With generating and preserving wealth, it is also equally important to de-risk our life from unforeseen uncertainties (to the extent possible). These uncertainties have the potential to derail our financial life, totally or partially depending on the gravity of the event. These risks can be done away with by ensuring our-self.

Insurance is a means of protection against financial loss. It may not be exactly possible to replace the loss of an asset but insurance provides financial support to replace the lost asset. What is Insurance - the company (insurer) provides insurance to the insured (policyholder) to compensate in the event of occurrence of loss, in exchange for payment of a small amount, by insured, called premium. The premium payment is usually annual, however, the frequency may change depending on the terms of the policy.

We have broadly categorized insurance into two Life and General

Let's take Life Insurance first.

In today's world, we have two major risk in our life:

  • Risk of living too short
  • Risk of living too long

The above two risks are very critical in life and needs to be consciously addressed by every individual. Whilst the first risk can be covered through Insurance contract, the second can be insured through proper investments throughout our life.
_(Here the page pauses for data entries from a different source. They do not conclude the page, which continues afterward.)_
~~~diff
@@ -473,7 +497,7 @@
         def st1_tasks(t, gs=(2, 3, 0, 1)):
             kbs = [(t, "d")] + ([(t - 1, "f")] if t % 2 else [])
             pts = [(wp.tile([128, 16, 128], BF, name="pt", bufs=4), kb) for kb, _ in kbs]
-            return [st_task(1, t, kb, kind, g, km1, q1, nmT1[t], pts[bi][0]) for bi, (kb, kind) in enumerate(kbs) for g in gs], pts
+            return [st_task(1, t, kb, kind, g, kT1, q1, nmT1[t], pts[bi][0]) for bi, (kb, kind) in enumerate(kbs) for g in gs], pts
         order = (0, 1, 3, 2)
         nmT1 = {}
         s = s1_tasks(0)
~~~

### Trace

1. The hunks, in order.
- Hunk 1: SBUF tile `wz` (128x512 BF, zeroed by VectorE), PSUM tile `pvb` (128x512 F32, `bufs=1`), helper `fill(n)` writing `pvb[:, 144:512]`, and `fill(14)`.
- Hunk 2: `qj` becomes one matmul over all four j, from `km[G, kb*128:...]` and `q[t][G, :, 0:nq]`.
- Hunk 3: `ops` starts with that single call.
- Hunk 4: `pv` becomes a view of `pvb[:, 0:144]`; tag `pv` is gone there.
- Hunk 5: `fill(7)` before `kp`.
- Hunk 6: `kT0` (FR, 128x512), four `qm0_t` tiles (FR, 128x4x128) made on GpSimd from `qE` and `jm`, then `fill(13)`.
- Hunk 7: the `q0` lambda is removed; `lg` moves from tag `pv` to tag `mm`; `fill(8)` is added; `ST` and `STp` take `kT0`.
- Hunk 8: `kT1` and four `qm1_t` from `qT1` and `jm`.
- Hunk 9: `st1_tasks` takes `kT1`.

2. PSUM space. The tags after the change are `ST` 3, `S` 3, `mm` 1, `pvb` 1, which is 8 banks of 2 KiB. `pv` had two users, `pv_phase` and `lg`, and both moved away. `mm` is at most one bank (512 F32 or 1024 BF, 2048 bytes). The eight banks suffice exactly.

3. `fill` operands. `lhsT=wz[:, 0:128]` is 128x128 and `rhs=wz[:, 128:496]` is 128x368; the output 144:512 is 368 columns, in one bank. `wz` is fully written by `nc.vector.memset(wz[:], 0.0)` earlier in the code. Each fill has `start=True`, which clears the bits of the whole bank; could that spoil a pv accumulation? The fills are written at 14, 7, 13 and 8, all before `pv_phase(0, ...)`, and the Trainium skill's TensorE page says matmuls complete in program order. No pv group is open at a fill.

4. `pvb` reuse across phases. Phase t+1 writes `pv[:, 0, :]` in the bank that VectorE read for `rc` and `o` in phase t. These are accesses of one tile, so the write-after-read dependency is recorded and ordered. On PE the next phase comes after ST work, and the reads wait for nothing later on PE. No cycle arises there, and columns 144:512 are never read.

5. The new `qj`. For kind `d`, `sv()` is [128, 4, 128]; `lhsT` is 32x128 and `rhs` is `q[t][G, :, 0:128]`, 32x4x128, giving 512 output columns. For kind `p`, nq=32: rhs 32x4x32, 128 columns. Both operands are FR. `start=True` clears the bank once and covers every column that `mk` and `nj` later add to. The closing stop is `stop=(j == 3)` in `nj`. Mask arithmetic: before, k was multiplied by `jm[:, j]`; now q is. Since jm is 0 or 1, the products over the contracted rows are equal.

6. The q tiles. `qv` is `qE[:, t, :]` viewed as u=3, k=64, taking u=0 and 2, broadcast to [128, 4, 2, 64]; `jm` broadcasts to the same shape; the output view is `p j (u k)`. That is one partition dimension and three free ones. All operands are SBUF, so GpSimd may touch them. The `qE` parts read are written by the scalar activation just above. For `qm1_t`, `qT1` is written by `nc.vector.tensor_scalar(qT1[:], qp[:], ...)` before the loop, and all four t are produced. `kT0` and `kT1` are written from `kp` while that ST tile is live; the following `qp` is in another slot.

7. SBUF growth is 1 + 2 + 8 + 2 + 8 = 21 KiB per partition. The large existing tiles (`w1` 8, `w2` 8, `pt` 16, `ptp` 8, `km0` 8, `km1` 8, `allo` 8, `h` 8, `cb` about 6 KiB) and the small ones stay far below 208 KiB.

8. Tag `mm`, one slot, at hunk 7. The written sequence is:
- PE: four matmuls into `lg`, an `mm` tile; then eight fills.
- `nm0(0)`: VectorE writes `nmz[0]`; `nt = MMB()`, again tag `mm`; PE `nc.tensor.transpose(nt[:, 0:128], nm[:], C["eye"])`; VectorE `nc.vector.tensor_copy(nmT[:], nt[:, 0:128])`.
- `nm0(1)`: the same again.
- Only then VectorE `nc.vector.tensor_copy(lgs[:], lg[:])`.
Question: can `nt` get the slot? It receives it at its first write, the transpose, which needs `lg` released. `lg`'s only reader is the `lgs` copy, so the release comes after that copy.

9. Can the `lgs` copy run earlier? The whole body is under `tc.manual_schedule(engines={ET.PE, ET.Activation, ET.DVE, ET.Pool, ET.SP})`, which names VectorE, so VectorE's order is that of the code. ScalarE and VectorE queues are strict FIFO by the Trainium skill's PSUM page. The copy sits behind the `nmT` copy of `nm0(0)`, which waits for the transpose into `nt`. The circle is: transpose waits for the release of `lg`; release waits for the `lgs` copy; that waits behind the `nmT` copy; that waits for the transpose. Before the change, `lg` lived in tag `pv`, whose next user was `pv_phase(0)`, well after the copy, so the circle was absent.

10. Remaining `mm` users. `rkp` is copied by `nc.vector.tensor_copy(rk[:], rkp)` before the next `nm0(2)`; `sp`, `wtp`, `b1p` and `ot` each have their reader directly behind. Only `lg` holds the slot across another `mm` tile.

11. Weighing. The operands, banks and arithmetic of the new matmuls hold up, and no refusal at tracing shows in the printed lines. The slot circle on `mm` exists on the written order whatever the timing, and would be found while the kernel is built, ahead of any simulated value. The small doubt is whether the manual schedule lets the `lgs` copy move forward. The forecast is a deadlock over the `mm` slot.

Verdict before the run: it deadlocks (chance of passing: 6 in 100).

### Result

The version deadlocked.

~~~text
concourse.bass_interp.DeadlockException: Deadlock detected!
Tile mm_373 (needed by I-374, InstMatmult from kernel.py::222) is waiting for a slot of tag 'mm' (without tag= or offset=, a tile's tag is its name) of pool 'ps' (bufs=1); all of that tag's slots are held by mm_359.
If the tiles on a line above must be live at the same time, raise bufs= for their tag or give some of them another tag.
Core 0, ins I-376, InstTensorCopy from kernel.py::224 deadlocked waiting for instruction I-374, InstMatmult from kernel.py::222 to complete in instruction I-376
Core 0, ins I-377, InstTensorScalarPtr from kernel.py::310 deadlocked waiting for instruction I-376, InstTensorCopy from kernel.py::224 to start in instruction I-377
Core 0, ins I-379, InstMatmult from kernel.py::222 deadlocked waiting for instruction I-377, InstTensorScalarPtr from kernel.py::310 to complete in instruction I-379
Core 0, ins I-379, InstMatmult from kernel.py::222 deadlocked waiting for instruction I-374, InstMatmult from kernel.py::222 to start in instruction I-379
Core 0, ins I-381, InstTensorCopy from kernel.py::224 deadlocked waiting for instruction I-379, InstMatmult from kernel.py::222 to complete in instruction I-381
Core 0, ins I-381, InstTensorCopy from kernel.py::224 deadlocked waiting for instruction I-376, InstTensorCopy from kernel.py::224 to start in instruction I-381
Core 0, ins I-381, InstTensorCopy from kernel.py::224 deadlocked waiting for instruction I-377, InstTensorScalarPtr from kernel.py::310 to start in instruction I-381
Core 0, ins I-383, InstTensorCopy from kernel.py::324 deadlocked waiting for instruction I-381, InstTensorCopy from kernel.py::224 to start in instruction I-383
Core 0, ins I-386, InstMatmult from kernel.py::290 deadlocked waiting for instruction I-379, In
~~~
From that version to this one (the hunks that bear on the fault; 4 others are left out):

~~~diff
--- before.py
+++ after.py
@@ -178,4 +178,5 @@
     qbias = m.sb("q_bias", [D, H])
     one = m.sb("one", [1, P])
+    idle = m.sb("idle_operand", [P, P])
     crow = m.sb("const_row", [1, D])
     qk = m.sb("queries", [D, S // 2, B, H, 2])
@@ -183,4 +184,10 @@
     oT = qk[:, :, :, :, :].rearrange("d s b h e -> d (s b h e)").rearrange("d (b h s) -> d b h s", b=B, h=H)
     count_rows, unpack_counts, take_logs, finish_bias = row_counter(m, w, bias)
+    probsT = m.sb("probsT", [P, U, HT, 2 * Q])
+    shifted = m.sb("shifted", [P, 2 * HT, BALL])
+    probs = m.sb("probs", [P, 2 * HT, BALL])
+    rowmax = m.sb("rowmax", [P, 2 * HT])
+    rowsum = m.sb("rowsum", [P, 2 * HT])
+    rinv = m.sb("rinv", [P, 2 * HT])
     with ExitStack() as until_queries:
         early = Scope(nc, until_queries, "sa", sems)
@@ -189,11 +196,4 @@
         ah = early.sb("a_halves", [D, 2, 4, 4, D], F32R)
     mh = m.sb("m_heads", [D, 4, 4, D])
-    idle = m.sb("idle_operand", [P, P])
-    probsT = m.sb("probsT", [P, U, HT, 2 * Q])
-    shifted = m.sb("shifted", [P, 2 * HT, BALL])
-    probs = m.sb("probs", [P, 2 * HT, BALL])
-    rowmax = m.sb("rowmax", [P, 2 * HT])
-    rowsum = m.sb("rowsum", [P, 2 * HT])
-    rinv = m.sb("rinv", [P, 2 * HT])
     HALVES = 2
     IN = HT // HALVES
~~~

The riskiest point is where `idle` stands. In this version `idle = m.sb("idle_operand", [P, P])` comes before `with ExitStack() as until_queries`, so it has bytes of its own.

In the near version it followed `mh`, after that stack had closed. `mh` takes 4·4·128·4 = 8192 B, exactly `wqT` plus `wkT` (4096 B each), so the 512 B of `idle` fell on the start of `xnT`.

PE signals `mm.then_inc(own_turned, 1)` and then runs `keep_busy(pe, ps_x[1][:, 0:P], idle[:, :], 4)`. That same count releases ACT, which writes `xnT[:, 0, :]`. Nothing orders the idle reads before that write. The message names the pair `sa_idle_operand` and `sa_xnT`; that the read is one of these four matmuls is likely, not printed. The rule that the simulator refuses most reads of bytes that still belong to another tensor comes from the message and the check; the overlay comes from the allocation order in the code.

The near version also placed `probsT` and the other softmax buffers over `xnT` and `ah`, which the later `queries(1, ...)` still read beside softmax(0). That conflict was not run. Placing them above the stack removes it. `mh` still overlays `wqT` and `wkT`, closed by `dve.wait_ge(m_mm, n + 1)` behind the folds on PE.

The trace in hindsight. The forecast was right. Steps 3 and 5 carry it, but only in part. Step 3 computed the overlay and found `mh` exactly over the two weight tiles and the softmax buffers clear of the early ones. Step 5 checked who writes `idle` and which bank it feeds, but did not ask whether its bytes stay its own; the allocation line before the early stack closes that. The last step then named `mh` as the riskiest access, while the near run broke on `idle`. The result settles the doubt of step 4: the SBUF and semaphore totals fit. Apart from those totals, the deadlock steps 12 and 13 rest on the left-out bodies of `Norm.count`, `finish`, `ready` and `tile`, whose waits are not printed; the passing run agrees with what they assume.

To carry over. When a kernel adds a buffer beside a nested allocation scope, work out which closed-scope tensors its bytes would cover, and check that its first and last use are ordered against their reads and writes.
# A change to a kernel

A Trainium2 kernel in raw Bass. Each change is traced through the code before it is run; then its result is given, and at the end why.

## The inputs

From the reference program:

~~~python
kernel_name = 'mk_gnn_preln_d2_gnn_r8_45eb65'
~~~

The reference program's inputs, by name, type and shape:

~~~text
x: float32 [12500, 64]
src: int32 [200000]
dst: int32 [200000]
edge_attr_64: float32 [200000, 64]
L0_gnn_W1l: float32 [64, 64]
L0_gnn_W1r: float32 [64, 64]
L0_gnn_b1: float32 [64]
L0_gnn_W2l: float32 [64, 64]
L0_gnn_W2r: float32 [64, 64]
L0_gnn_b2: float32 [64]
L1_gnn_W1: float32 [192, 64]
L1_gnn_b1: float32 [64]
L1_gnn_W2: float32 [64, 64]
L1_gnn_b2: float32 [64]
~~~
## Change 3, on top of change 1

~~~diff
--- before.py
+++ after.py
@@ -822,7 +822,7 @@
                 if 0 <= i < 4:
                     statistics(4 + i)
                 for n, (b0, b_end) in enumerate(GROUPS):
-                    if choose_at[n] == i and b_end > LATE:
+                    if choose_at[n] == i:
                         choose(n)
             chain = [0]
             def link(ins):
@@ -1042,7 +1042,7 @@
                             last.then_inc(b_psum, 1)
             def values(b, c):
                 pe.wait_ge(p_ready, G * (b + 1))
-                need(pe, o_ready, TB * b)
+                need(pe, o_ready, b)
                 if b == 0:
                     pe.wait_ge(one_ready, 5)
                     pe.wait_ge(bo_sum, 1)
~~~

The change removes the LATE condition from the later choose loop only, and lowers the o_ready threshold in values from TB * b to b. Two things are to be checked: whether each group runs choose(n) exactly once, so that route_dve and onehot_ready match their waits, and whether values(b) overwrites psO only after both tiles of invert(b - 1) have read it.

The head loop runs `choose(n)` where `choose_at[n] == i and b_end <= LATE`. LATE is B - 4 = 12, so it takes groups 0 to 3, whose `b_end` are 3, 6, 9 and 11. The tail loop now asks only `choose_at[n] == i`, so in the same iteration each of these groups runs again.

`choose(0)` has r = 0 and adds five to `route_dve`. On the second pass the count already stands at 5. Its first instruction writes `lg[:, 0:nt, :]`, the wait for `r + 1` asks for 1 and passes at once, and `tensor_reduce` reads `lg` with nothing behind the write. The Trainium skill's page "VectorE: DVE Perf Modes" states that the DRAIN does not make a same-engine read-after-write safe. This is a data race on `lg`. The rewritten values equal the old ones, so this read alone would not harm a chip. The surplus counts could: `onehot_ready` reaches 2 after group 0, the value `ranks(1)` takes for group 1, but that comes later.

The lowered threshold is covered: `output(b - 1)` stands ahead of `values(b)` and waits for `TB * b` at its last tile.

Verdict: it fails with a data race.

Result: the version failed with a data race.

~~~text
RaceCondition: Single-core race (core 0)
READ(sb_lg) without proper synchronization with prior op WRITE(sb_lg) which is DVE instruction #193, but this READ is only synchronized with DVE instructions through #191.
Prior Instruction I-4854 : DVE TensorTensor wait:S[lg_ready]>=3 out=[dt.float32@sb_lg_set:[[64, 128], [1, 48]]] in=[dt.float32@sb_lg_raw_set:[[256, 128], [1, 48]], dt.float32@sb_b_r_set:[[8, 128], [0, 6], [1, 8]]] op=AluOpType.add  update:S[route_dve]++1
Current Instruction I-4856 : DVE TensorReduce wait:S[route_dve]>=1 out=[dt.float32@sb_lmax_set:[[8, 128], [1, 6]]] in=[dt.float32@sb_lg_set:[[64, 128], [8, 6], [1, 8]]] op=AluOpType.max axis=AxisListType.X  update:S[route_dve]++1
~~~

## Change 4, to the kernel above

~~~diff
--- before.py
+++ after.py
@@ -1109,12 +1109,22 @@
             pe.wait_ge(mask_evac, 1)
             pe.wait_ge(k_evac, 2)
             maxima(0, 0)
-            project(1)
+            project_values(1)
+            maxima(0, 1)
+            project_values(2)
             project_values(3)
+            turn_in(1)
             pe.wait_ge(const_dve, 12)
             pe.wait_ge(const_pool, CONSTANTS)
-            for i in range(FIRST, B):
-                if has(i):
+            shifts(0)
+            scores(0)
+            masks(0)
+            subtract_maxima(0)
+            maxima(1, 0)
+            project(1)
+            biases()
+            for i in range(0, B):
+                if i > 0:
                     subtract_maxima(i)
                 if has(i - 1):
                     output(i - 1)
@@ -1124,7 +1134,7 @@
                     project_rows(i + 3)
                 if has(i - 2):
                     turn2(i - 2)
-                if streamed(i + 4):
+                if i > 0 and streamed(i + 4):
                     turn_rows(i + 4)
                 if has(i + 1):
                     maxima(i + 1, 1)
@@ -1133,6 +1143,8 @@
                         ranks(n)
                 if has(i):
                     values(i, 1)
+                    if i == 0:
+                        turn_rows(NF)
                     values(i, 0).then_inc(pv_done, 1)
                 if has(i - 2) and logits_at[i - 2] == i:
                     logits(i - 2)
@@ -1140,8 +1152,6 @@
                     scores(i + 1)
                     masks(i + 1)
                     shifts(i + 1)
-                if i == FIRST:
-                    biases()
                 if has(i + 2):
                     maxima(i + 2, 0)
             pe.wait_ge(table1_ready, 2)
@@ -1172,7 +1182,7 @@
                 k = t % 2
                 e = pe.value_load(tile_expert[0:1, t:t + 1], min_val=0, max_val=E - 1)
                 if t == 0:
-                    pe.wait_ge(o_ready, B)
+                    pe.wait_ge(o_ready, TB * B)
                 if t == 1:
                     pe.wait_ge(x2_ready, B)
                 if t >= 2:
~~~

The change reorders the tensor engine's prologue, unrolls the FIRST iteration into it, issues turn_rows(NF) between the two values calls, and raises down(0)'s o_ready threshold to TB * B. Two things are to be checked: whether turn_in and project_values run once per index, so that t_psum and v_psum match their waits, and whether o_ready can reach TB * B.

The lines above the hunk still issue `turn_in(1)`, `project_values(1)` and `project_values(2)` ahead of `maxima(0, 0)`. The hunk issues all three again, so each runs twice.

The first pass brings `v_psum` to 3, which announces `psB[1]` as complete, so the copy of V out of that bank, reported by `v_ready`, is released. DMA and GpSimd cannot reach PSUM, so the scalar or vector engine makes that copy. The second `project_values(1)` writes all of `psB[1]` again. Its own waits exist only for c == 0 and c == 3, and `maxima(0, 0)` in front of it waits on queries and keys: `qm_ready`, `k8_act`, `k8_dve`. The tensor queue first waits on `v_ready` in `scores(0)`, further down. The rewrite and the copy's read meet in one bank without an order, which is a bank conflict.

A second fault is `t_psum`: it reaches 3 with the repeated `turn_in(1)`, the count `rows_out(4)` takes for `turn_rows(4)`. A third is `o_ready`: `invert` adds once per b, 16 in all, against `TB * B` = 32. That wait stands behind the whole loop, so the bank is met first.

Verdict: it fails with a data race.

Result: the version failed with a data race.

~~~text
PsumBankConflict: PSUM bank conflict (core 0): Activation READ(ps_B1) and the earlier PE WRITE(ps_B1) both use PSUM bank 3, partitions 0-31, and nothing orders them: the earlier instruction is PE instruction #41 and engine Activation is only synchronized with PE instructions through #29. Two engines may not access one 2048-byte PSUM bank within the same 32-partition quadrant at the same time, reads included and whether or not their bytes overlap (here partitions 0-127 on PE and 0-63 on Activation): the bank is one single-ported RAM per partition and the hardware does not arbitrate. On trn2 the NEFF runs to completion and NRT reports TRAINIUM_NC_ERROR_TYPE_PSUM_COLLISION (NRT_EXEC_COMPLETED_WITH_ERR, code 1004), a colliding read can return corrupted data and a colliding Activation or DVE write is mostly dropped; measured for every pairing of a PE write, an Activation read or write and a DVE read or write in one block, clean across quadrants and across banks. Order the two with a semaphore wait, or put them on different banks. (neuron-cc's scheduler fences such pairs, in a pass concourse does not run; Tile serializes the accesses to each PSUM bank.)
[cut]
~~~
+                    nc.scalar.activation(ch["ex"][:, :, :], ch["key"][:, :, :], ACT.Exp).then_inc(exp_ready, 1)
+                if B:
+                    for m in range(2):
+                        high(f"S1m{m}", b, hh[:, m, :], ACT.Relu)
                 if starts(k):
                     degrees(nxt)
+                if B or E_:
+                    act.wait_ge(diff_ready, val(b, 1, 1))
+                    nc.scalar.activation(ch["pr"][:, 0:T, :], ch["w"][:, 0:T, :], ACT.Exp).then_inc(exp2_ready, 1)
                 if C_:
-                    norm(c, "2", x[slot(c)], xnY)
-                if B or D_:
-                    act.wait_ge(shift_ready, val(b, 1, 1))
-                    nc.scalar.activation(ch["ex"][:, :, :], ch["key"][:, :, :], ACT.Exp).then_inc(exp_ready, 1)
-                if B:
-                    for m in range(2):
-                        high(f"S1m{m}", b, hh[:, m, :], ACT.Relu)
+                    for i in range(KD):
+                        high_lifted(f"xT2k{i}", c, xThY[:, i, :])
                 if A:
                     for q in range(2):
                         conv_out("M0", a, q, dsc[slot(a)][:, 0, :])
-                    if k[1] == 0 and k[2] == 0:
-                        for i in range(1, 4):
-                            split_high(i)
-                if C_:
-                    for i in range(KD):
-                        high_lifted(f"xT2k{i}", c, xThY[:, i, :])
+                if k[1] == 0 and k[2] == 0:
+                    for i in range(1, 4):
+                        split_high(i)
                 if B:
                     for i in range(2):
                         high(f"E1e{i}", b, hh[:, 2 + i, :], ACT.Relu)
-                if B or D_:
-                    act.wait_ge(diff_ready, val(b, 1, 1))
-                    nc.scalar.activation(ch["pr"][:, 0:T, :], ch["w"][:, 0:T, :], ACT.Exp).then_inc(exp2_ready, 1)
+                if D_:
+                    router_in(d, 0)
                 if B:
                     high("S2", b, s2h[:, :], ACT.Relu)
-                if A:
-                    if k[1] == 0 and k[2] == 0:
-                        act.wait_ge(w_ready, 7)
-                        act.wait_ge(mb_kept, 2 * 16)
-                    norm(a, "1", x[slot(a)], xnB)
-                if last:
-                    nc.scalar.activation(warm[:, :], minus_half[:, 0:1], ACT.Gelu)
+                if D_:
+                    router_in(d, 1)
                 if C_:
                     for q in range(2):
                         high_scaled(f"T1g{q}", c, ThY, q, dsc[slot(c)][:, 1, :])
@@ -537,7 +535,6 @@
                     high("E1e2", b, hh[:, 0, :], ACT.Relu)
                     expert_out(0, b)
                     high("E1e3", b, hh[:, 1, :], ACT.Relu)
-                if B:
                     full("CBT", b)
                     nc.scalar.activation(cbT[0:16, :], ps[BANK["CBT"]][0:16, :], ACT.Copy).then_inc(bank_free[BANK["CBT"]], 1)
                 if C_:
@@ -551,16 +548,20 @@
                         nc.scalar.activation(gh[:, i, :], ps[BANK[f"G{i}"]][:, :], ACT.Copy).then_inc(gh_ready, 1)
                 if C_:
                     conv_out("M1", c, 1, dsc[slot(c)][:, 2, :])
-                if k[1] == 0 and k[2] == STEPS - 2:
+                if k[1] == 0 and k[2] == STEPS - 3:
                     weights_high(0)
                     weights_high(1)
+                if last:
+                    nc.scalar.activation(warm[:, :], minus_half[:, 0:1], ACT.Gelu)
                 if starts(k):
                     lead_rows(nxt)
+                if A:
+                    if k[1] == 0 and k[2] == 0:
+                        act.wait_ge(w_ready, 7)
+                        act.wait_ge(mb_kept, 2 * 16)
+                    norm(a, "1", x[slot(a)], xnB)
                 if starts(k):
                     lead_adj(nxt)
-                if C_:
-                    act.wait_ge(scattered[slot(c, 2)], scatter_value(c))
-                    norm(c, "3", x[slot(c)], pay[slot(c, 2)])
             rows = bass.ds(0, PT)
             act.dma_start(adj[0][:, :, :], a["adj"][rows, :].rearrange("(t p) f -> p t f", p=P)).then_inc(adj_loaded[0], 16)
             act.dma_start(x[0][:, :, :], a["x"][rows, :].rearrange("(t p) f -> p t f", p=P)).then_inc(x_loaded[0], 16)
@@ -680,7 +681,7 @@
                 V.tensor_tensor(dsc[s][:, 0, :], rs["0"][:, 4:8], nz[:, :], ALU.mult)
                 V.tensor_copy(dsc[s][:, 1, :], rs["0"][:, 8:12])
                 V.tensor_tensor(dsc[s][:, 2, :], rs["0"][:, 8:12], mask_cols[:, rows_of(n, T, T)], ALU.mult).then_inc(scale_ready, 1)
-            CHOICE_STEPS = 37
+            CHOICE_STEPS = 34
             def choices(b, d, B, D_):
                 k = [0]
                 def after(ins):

If you are a key earning member in the family and the family is solely dependent on you for their livelihood then it becomes all the more important to insure your life. We suggest life insurance cover which is approximately 12-15 times of your annual income. The underlying logic behind this multiple is that in case of loss of life, the amount received by your family from insurance company can be parked in fixed deposits which can fetch interest almost equivalent to your present monthly income. While loss of your life is irreplaceable, but the cover ensures that your family is not financially deprived-of due to your absence.

The insurance cover once taken has to be reviewed periodically. As your income increases, cover also has to increase. We suggest to review this cover every 5 years. Add-on insurance cover can be taken to maintain 12-15 multiple on enhanced income.

The basic version of Insurance is called a Term Plan which only provides death cover with no life benefit. Following are different types of policy:

Health insurance safeguards you and your family against the financial burden of medical emergencies. With rising healthcare costs, having health insurance ensures that unforeseen medical expenses do not derail your financial planning.

Types of Health Insurance Policies:

  • Individual Health Insurance: Covers medical expenses for a single individual.
  • Family Floater Plan: Provides a shared coverage amount for all family members under one policy.
  • Critical Illness Insurance: Offers a lump sum payout if diagnosed with a specific illness such as cancer or heart disease.
  • Top-up and Super Top-up Plans: Additional coverage over your base policy for higher medical expenses.
  • Group Health Insurance: Offered by employers to employees as part of their benefits package.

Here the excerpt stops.